太平製作所は後場、大商いとなって238△40まであって206△6。
同社はキクカワエンタープライズと並ぶ木工機械等のトップメーカーである。

7.26日付け日経朝刊に「日本、木材大国への道」という大見出しの6段のかなりの分量の記事が掲載されている。成長戦略に「循環利用」、供給増で世界一安い ともある。
以下一部を引用する。
>政府の成長戦略の「日本再興戦略」改訂版では、目玉政策の陰に埋もれながらも「豊富な森林資源の循環利用」が打ち出された。
>今なぜ国産材なのか。戦後の植林材が伐採期に入り森林蓄積量(2012年年)は49億立方㍍と半世紀で2.6倍に急増した。政府は木材自給率(13年は28.6%)を20年に50%にする予定だ。成長戦略の具体策でも板材を直交するよう張り合わせたパネルの普及を促した。

太平製作所は四季報に以下の記述がある。
「国産材使用の直交積層材合板は高層建築物の構造材としての認可待ちで、同製造プラントの受注開始。」
なお前号では「直交積層材合板機械など新鋭機を投入、受注開拓図る。」だから、1歩前進したことが読み取れる。

日経記事にある「板材を直交するよう張り合わせたパネル」が四季報記事にある「直交積層板合板」と同一ないしほぼ同一のものということが分かろう。
注・・・パネル=合板

要するに、政府は戦後の植林で大量に植えられた杉などの木が現在伐採適期を迎えた中で、これを好機と林業再生を図り成長戦略の一翼を担わせようというわけだ。すてきナイスグループ、ホクヨープライウッド、ノダ、中国木材は、それぞれ15億円、68億円、55億円、40億円を投じて製材工場等を建設中という(前述日経記事)。

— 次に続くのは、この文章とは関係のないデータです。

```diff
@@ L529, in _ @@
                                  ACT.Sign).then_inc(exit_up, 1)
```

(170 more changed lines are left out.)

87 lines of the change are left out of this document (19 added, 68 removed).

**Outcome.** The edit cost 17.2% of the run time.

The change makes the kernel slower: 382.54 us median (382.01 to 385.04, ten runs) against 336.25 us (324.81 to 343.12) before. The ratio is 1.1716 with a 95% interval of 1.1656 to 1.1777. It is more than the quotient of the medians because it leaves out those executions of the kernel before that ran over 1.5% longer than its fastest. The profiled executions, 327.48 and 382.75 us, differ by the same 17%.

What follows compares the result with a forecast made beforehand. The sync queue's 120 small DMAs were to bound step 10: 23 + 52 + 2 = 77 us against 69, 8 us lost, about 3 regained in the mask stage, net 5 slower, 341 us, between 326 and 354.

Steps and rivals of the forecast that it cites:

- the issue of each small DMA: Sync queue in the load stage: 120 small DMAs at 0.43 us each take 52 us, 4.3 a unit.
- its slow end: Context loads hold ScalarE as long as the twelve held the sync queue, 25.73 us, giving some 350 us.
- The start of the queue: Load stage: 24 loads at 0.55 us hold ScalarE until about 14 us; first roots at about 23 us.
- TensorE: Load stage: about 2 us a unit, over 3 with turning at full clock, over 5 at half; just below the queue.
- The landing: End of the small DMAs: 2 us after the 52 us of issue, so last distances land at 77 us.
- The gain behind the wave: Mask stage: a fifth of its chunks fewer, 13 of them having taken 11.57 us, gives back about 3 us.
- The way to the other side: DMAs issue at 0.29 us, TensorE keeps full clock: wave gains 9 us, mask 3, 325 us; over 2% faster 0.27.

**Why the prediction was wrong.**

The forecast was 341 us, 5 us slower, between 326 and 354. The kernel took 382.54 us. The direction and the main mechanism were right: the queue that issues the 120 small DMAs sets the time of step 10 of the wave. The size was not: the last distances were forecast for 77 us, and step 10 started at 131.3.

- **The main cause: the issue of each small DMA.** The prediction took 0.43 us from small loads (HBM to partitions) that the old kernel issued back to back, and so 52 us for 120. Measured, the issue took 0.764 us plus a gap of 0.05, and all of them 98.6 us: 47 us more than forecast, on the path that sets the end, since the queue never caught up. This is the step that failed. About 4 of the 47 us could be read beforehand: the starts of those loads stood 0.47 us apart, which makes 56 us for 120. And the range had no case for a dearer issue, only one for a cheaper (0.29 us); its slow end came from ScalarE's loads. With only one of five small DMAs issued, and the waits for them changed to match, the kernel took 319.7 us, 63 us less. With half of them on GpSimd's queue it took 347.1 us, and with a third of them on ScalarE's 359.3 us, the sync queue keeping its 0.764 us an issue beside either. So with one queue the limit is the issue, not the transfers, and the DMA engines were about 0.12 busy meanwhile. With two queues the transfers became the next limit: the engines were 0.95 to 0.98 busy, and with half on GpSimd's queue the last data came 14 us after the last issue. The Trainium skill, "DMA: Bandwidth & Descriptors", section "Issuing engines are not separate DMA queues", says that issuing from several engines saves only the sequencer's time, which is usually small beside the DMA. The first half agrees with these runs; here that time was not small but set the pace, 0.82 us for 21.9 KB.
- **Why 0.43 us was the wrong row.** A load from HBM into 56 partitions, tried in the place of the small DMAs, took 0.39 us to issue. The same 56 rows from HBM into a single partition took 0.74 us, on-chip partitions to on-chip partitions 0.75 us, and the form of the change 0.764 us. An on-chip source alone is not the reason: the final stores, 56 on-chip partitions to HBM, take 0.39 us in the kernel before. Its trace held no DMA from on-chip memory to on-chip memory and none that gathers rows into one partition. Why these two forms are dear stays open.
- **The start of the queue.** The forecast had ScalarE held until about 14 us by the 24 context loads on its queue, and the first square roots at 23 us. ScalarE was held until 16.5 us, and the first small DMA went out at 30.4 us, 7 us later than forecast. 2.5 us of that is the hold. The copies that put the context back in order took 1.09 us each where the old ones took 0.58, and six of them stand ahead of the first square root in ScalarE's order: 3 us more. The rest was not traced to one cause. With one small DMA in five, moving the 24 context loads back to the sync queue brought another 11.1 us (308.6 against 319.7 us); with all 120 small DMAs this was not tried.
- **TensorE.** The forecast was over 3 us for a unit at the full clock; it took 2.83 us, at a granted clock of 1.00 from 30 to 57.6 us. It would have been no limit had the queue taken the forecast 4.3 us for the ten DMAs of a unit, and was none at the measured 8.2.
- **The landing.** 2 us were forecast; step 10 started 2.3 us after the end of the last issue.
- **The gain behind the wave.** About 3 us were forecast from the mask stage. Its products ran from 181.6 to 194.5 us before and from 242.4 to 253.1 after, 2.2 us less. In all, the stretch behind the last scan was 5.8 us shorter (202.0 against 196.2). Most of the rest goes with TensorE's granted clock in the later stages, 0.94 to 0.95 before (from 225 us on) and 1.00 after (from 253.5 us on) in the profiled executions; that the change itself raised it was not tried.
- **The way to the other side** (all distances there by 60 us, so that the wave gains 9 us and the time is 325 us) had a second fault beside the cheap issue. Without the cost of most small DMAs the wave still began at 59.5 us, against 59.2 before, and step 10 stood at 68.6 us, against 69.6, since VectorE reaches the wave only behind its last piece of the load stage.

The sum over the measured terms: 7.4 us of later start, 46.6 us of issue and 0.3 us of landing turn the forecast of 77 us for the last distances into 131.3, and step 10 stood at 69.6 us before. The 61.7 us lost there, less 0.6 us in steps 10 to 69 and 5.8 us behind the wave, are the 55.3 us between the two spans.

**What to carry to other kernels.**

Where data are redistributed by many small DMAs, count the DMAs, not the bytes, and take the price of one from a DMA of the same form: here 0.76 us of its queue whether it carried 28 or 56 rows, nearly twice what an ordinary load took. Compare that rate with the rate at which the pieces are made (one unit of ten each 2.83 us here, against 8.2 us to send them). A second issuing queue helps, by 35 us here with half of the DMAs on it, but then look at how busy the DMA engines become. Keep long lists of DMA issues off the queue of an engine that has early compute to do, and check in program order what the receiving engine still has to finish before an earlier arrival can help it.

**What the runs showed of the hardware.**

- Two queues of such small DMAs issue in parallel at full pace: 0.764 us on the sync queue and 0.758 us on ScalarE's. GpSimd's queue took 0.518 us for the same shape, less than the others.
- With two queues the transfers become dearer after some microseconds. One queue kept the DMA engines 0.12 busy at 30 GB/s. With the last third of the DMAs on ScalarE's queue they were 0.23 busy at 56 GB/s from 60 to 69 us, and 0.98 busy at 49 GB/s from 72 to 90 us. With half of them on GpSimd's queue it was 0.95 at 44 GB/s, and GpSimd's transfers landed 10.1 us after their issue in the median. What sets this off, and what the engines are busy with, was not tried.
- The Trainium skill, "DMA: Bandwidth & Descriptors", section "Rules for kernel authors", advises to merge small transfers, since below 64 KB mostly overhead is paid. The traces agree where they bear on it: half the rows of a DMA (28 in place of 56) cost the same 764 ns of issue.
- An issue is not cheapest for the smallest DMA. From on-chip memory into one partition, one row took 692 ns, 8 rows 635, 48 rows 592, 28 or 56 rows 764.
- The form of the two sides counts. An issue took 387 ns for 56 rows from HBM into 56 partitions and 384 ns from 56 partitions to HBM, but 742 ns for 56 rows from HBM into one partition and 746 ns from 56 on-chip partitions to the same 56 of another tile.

近年、規制緩和で木造3階建て住宅が建設されているが、今度は高層建築物(マンション等)の構造材としても木=直交積層板合板が使えるようになろうとしているわけである。すでに「受注開始」とあるから、認可は確定と言っていい状況とみていいだろう。
ナイス、ホクヨー等の工場に太平製作所の直交積層材合板製造プラントが納入されるのではないかと私は期待している。
太平製作所の年間売り上げは前期37億円、今期予想56億円に過ぎないから、前述の各社の投資額からして大いに期待できよう。

株価は激しい動きなので要注意だが、最低250円、あわよくば300円以上も期待できよう。小型株なので前髪はあるが後ろ髪はないことを十分頭において行動されたい。変則的だが推奨銘柄である。